→ **EXERCISE DIRECTIONS**
Search the entries below. Return every line that has "collide" in it.

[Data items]
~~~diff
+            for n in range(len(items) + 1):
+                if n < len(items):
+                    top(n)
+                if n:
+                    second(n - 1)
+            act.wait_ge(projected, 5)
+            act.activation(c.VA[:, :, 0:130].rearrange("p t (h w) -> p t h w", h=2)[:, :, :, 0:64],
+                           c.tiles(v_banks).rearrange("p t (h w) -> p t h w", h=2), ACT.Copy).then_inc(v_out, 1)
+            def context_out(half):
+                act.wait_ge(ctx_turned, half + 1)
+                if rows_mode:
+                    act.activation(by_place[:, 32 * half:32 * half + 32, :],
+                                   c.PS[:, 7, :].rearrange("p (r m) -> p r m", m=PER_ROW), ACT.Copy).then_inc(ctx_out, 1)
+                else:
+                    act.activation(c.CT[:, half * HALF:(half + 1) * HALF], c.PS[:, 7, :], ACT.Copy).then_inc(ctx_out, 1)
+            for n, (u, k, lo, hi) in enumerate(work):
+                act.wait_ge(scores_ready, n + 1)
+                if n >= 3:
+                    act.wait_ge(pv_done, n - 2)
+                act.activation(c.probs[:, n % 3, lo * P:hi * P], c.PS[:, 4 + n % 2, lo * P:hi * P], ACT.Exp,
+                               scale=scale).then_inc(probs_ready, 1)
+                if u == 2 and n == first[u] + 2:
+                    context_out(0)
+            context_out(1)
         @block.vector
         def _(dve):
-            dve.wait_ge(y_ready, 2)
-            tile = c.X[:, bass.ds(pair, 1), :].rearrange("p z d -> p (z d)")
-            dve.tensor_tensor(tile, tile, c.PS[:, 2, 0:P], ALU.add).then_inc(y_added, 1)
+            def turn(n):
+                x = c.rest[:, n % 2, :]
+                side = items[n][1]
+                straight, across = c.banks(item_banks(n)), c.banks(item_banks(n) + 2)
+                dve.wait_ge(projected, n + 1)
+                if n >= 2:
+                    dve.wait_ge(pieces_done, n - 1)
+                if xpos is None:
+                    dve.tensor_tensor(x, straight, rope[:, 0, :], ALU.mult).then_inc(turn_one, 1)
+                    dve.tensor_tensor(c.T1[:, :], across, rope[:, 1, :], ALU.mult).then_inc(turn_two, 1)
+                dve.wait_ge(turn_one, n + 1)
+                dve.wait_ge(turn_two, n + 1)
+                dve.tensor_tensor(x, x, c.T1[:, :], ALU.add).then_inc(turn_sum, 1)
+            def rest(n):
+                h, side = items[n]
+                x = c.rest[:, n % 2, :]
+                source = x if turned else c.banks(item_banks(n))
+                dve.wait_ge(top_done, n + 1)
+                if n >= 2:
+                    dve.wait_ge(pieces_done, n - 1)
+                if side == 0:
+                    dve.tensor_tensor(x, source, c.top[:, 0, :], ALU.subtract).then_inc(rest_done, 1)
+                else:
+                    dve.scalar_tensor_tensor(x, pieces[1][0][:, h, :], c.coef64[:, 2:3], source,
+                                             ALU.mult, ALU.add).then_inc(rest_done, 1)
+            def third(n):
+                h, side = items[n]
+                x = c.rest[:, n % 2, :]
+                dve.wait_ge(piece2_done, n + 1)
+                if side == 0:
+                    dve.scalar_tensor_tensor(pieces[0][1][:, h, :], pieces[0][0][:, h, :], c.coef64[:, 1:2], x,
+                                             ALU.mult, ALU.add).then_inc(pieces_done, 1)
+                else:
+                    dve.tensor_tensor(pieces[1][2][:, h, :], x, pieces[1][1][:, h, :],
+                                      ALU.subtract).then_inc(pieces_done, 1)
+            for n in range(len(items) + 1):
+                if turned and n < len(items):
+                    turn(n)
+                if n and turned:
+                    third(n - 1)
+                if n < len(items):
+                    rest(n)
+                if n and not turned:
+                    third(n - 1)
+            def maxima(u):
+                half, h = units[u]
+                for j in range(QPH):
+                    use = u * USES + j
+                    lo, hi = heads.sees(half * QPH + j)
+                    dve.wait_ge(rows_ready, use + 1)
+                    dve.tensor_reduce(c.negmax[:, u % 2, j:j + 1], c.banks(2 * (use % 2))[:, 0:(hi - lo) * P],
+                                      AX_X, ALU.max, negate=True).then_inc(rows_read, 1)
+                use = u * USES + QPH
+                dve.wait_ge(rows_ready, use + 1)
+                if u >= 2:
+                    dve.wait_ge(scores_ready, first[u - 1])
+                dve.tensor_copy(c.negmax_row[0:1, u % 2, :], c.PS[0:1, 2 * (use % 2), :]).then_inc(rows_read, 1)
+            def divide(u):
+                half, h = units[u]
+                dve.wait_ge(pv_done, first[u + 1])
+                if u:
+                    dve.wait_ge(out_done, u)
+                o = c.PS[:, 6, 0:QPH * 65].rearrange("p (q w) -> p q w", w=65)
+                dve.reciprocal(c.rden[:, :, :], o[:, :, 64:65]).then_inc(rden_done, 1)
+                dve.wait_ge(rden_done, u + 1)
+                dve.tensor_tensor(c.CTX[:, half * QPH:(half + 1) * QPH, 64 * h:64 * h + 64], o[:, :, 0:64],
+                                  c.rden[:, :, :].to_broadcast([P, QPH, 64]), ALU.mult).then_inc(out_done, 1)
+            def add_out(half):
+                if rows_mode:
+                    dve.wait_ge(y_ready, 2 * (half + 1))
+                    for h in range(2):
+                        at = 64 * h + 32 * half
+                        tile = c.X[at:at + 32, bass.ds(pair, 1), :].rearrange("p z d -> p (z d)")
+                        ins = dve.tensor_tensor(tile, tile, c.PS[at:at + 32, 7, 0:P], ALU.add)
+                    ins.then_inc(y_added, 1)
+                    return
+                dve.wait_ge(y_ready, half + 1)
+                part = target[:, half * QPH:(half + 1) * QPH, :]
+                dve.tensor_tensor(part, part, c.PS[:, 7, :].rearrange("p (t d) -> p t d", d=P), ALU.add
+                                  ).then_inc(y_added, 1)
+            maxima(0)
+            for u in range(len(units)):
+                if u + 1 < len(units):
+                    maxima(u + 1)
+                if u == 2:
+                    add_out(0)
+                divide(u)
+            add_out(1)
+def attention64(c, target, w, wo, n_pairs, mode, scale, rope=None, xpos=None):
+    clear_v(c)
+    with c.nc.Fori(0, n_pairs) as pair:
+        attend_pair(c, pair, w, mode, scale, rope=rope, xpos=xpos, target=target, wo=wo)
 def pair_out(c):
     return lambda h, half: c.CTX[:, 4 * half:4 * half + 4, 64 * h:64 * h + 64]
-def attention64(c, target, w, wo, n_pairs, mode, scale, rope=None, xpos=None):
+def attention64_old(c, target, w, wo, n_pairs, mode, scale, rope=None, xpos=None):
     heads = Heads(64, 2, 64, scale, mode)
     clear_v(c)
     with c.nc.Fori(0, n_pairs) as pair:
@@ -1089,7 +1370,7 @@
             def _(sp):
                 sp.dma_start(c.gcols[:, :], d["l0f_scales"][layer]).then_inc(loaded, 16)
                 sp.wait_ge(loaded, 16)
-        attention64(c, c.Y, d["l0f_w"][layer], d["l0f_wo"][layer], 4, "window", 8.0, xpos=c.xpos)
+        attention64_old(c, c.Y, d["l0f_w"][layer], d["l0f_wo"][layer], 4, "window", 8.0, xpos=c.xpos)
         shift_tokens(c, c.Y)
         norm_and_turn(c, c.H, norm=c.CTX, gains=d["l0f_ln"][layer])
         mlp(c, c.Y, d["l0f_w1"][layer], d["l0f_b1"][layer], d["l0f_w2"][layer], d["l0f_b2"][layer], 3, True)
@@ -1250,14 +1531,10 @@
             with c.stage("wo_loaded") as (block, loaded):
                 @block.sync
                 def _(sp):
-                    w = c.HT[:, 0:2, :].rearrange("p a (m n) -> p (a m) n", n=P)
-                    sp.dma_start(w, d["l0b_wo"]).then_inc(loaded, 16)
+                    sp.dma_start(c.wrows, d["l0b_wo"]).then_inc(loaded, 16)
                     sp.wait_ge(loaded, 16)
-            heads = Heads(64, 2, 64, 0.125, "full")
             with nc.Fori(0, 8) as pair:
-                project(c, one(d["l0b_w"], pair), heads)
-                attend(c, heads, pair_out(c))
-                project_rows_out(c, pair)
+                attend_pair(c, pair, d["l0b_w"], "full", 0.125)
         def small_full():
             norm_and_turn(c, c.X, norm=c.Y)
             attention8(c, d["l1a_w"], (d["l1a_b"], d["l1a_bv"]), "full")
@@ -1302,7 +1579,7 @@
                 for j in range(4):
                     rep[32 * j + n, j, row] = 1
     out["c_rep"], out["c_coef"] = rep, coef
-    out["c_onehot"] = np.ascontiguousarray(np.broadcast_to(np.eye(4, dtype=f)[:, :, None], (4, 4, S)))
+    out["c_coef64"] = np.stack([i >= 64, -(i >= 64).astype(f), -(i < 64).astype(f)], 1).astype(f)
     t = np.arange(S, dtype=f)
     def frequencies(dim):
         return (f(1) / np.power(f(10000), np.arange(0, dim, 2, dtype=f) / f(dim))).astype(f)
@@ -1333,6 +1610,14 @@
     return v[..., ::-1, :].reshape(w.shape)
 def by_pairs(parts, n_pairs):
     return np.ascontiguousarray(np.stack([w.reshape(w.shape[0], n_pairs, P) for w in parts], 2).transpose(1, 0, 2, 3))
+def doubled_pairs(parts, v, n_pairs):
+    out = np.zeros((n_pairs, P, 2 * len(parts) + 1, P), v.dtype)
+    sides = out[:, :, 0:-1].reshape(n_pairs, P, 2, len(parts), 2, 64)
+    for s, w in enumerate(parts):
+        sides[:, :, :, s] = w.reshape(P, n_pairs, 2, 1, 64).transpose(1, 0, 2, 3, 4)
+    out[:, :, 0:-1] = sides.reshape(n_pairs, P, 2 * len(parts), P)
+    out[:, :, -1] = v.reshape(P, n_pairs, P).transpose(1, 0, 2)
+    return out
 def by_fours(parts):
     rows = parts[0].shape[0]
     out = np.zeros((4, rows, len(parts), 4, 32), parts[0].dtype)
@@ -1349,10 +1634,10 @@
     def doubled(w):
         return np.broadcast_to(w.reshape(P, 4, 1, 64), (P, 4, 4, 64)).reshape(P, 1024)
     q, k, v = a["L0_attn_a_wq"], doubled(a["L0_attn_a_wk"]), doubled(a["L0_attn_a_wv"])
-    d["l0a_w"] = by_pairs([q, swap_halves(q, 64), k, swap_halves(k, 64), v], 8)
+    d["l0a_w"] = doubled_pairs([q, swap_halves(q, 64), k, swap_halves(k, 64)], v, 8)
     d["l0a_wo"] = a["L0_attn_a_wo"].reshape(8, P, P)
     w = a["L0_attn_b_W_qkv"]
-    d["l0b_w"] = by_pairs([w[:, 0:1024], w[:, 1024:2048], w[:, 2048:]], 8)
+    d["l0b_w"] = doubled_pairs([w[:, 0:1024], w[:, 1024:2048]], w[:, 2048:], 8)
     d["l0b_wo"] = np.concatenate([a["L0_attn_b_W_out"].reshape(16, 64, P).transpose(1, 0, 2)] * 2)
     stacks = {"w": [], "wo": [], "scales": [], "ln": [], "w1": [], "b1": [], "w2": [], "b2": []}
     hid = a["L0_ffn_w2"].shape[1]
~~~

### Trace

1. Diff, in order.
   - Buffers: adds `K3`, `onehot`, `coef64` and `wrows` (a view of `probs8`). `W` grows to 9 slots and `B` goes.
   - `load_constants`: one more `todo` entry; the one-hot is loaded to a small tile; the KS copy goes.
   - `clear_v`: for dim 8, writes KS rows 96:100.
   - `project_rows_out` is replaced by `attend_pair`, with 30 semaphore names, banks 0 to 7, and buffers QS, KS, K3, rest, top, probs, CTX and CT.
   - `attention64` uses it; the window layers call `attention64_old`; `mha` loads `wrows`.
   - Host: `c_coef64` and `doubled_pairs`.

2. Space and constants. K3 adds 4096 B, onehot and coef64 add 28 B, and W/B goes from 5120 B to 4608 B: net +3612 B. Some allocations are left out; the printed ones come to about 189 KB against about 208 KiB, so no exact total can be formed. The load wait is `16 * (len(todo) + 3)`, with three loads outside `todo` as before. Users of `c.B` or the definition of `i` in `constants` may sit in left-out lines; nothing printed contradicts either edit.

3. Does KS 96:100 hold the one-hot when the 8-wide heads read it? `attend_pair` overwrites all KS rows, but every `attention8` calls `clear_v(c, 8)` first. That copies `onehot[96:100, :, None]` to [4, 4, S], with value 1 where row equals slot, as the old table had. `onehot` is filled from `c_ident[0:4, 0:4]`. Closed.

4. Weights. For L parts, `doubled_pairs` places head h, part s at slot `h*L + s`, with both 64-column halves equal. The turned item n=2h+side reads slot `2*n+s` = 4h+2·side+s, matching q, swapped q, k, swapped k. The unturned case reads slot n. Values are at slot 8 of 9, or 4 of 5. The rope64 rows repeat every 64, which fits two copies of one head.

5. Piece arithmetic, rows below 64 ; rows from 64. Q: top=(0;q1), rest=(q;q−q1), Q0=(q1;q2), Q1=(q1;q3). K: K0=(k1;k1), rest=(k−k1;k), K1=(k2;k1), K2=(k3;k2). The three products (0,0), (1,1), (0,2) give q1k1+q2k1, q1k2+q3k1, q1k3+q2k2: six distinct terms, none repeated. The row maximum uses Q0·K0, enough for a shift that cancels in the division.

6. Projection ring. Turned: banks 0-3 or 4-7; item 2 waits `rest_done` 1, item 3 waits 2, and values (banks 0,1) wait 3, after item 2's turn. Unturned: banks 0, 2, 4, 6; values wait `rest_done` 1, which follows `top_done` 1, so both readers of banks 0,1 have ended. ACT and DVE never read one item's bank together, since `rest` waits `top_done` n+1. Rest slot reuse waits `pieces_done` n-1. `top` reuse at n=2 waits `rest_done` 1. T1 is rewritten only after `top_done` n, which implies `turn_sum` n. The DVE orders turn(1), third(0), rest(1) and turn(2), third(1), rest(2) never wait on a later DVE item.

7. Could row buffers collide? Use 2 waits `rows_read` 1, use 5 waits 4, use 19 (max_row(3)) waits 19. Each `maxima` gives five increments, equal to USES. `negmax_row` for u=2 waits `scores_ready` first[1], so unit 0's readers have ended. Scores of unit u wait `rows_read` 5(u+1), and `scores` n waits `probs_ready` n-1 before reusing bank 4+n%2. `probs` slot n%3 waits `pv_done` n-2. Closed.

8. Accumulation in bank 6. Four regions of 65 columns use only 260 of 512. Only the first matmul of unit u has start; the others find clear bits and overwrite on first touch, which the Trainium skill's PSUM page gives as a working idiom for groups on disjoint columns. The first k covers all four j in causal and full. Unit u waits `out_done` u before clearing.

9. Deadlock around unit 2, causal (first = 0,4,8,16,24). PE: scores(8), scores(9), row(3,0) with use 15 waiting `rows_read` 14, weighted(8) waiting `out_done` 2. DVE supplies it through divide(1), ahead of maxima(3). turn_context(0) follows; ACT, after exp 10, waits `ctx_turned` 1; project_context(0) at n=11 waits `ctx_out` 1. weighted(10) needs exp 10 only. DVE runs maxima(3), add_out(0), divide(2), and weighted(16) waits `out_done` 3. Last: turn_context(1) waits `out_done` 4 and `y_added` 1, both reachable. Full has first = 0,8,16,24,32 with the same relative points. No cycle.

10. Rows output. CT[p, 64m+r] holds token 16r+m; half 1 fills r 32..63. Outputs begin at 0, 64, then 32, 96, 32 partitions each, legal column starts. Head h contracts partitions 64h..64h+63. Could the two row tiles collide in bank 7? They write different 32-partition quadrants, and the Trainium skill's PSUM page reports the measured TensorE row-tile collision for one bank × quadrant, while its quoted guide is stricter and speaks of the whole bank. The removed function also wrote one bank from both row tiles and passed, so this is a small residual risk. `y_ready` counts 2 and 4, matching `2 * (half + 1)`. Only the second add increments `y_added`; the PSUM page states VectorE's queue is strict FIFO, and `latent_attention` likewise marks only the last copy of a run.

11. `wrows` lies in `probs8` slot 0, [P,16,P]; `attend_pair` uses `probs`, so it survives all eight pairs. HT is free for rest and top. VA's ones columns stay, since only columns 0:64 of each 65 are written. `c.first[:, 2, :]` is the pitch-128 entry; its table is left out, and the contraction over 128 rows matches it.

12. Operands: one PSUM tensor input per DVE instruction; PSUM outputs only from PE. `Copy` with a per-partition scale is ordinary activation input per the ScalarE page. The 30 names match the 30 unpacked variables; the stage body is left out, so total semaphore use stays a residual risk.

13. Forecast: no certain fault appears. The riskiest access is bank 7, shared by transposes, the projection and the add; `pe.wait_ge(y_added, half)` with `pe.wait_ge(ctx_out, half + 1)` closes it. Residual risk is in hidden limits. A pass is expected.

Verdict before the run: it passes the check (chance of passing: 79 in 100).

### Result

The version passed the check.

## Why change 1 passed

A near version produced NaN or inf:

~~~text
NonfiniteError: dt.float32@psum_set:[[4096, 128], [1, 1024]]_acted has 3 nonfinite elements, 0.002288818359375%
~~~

→ **ANSWER BOX**
7. Could row buffers collide? Use 2 waits `rows_read` 1, use 5 waits 4, use 19 (max_row(3)) waits 19. Each `maxima` gives five increments, equal to USES. `negmax_row` for u=2 waits `scores_ready` first[1], so unit 0's readers have ended. Scores of unit u wait `rows_read` 5(u+1), and `scores` n waits `probs_ready` n-1 before reusing bank 4+n%2. `probs` slot n%3 waits `pv_done` n-2. Closed.
10. Rows output. CT[p, 64m+r] holds token 16r+m; half 1 fills r 32..63. Outputs begin at 0, 64, then 32, 96, 32 partitions each, legal column starts. Head h contracts partitions 64h..64h+63. Could the two row tiles collide in bank 7? They write different 32-partition quadrants, and the Trainium skill's PSUM page reports the measured TensorE row-tile collision for one bank × quadrant, while its quoted guide is stricter and speaks of the whole bank. The removed function also wrote one bank from both row tiles and passed, so this is a small residual risk. `y_ready` counts 2 and 4, matching `2 * (half + 1)`. Only the second add increments `y_added`; the PSUM page states VectorE's queue is strict FIFO, and `latent_attention` likewise marks only the last copy of a run.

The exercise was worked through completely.